Mindfulness is important for investing and wealth management.
If you’re suddenly confronted with a problem, do you want to have 50% of your mental capacity to solve that problem or the full 100%? Mindfulness facilitates calm and focus.
This mindset supports better investment, financial, and life decisions.
Some of the benefits of mindfulness:
Research shows that mindfulness can reduce ruminating thoughts, which in turn can help you think more clearly and positively.
People who practise mindfulness show fewer signs of stress. v
Working memory also seems to increase, helping you retain more information.
Mindfulness helps you focus on your work, consistently throughout the day, reducing chances of getting distracted, and sharpening cognitive potential.

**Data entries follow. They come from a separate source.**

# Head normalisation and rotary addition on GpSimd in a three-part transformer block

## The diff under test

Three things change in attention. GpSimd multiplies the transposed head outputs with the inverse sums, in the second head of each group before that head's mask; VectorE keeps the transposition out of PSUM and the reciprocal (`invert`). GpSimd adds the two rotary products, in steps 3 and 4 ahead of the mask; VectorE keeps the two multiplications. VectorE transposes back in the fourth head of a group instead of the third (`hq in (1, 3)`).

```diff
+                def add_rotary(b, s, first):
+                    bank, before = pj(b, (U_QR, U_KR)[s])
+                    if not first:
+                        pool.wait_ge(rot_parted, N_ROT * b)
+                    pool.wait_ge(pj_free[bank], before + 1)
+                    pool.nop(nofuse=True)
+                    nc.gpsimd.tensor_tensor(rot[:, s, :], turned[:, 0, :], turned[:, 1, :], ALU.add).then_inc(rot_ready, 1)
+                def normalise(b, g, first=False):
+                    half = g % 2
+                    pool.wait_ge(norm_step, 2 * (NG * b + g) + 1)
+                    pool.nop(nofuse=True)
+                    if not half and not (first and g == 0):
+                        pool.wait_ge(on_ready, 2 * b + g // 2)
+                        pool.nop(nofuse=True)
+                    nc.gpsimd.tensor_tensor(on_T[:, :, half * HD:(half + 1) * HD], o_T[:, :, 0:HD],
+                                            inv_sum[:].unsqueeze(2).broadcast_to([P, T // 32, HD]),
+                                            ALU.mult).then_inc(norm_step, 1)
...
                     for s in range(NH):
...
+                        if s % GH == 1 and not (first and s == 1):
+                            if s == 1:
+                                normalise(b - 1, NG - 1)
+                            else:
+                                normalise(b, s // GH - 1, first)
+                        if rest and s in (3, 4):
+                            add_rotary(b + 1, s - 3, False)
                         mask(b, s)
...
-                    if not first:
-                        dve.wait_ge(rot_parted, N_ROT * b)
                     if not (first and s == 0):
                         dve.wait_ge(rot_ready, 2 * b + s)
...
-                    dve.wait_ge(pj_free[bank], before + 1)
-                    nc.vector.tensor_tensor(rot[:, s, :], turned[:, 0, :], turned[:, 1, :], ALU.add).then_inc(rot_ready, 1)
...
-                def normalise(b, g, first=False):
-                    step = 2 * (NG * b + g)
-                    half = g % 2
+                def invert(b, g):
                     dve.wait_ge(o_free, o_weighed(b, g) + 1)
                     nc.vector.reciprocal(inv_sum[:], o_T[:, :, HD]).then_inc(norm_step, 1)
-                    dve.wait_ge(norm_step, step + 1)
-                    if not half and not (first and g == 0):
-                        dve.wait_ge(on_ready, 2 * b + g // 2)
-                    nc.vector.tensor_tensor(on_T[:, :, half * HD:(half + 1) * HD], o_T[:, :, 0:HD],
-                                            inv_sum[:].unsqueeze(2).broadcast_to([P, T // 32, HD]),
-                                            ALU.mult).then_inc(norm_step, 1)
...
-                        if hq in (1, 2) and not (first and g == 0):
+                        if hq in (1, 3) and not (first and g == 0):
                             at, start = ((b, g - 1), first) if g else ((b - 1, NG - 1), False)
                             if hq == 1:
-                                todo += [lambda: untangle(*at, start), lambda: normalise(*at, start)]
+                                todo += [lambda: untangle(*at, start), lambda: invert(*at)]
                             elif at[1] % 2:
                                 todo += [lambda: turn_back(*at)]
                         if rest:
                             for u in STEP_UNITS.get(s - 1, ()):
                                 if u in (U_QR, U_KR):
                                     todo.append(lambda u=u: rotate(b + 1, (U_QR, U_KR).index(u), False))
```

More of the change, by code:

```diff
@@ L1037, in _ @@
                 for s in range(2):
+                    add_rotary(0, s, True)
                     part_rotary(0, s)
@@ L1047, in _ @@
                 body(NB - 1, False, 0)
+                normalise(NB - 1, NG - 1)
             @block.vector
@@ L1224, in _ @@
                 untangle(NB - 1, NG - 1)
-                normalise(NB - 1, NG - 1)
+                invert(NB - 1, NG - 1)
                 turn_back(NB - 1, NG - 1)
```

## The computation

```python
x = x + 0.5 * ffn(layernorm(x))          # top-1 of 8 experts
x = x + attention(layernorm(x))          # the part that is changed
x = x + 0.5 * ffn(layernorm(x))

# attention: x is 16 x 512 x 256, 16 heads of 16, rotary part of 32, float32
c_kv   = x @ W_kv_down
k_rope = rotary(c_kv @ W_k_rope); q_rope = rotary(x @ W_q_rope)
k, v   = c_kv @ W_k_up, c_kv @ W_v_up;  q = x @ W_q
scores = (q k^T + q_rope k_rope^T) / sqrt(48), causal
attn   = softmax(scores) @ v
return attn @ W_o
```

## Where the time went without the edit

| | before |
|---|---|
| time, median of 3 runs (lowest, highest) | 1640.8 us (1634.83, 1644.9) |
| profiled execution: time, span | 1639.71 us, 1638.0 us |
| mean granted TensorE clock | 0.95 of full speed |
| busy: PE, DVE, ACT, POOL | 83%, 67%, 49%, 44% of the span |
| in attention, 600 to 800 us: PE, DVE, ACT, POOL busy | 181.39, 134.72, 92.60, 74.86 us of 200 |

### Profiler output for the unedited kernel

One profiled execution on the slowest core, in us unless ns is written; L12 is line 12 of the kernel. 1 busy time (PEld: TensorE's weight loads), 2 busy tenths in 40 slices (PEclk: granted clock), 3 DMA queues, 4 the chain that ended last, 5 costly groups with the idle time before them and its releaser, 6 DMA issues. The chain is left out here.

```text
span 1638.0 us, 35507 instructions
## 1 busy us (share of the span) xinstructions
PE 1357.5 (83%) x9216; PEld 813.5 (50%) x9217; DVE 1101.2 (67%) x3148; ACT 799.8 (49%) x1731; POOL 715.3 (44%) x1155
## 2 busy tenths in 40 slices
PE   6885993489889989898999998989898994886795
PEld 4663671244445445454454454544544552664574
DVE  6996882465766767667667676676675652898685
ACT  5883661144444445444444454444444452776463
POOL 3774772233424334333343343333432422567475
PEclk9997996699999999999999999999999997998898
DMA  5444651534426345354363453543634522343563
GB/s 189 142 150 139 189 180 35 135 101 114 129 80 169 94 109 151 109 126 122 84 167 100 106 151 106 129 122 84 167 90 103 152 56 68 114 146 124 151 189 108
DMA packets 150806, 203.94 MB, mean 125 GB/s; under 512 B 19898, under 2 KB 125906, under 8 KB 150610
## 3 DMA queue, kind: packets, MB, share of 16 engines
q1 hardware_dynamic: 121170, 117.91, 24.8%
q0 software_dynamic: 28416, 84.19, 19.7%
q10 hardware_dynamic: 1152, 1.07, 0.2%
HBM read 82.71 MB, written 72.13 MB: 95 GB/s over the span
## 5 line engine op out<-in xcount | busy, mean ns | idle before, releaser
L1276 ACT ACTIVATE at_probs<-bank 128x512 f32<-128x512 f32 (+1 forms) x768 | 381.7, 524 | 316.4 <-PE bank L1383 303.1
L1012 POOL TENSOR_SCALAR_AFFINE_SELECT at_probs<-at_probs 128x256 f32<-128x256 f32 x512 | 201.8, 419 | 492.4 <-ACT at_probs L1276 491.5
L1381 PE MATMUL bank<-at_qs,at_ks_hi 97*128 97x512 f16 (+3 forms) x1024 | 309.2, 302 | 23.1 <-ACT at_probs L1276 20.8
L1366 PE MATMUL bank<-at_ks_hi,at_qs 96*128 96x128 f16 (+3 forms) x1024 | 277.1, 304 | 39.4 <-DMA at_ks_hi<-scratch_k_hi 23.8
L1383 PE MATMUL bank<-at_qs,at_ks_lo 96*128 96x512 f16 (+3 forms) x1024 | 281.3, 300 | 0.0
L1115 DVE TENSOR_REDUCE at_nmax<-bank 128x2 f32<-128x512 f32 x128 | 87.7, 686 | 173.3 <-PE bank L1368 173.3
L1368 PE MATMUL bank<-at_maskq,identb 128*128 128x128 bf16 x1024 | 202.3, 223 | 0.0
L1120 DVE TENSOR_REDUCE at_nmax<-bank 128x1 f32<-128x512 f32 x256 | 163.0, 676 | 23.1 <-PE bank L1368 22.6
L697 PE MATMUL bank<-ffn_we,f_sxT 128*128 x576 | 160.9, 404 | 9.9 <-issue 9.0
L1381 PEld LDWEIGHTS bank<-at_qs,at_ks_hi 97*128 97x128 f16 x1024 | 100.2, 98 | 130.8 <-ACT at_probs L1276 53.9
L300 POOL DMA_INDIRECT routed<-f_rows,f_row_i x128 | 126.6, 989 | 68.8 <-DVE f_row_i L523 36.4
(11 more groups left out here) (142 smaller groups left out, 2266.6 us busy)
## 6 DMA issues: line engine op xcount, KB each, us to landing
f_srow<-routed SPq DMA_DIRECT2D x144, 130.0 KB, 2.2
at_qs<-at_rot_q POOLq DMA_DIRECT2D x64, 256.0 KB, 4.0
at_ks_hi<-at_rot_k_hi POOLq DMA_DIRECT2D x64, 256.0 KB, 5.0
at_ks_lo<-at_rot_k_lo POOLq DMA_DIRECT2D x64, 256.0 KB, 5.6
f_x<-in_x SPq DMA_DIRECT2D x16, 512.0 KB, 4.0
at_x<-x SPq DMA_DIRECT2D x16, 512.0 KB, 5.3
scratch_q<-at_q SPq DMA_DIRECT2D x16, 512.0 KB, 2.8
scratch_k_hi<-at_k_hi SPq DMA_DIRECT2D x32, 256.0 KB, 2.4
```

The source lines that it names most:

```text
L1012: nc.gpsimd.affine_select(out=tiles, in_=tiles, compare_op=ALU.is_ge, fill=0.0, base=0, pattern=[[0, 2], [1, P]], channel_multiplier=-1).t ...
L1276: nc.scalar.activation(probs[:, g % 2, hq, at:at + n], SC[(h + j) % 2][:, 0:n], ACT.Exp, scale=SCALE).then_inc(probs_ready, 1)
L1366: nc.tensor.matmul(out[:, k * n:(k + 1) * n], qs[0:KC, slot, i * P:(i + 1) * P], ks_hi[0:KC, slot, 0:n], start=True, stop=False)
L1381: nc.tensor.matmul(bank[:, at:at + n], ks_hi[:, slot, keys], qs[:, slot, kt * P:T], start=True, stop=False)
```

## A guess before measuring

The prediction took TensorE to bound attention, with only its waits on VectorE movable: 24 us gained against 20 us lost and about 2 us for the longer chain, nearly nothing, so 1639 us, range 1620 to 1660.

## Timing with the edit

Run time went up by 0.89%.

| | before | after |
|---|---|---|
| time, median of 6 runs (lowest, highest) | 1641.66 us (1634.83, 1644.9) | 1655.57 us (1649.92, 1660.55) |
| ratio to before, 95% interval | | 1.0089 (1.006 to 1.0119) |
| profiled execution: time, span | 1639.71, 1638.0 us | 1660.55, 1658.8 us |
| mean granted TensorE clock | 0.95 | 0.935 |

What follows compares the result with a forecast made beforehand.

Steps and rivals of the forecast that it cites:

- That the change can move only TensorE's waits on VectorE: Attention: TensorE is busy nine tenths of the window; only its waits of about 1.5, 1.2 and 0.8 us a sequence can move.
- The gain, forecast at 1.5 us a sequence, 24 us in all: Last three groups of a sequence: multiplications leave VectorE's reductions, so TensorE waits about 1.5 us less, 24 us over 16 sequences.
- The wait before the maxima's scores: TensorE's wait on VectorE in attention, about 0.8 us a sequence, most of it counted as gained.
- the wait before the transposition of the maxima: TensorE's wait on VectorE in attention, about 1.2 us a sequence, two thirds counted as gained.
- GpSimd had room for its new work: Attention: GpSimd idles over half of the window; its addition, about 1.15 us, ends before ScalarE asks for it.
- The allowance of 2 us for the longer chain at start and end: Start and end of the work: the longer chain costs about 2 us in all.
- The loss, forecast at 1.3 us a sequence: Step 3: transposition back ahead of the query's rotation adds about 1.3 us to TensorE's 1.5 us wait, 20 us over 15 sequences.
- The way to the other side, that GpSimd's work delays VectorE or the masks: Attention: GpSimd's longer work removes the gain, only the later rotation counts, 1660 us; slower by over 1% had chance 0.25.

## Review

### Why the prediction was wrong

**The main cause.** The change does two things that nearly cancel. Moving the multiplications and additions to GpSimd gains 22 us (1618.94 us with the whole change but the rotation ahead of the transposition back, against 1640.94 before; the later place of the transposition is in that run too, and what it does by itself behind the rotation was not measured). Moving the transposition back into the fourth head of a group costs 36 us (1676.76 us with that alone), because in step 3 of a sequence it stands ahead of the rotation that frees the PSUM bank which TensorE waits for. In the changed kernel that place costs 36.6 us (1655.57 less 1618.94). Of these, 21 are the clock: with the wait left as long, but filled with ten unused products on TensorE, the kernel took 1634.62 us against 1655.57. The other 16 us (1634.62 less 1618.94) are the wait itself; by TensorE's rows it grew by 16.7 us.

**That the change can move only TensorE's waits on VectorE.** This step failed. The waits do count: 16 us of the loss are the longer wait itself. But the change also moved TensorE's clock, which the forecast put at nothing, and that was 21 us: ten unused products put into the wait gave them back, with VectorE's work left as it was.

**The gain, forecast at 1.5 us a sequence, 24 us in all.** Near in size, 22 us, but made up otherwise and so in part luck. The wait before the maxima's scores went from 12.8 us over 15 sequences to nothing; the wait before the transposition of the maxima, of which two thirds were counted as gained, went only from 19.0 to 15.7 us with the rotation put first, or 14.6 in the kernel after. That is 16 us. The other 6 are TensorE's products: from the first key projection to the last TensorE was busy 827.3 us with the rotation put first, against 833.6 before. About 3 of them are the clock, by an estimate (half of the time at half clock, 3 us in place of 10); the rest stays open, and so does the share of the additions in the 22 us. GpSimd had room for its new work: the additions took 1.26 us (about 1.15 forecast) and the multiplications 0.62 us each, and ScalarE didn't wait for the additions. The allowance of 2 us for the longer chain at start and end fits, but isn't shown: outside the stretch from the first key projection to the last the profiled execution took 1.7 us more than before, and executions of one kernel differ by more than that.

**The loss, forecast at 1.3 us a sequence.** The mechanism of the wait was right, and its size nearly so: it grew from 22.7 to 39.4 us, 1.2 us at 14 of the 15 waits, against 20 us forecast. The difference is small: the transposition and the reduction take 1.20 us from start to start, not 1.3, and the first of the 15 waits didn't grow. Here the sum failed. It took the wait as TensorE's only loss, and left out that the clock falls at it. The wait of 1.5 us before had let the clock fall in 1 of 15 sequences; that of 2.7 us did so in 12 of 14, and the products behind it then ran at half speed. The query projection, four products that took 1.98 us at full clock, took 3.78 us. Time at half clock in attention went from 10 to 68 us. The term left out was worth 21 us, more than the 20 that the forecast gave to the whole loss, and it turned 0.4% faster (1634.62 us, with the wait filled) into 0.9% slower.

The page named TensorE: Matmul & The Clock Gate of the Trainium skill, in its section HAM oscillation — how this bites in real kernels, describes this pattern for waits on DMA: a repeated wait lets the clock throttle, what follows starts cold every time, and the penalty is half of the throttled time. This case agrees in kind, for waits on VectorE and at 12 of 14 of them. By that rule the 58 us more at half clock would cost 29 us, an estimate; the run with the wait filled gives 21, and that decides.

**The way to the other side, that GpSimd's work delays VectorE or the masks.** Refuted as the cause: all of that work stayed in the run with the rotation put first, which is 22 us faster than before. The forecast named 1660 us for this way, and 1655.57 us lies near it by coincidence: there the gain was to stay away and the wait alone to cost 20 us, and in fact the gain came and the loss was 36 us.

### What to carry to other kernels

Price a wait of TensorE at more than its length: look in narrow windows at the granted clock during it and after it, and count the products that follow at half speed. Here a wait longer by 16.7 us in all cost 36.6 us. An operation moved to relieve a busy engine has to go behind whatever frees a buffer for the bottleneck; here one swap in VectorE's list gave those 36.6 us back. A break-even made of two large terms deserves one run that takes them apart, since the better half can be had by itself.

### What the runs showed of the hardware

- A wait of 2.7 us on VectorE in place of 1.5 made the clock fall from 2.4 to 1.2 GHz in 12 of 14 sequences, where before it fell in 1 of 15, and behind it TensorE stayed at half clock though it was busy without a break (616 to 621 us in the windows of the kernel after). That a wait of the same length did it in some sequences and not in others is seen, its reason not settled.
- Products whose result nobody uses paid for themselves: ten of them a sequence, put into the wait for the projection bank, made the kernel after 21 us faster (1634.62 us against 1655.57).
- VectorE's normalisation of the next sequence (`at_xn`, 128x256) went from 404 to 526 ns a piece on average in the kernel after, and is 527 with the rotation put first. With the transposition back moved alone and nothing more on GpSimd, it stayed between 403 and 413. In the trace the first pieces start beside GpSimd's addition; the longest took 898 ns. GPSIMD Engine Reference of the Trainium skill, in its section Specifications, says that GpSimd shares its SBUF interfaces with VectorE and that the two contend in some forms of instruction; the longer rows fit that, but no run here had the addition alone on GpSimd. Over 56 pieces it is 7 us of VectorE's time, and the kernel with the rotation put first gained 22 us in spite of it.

People who practise mindfulness have greater control over their emotions, and are less likely to react impulsively. This aids in making more logical investment decisions.
Aspects of mindfulness that are most relevant to making better financial decisions include:
Mindfulness is about thinking clearly and being cognisant/aware of what you’re thinking about. As a result, we can make rational decisions as opposed to emotional decisions. Rational decisions are the only way to implement successful investment strategies.
Direct experience or direct knowledge are the best ways to decide what’s true and false. From an investing perspective, an extreme interpretation of this concept would be to invest by trial and error to have “direct knowledge” of good investing principles.
Patience is a core principle of mindfulness, and a key quality of effective long-term investing. Patience gives us greater capacity to avoid poorly conceived or hasty financial decisions.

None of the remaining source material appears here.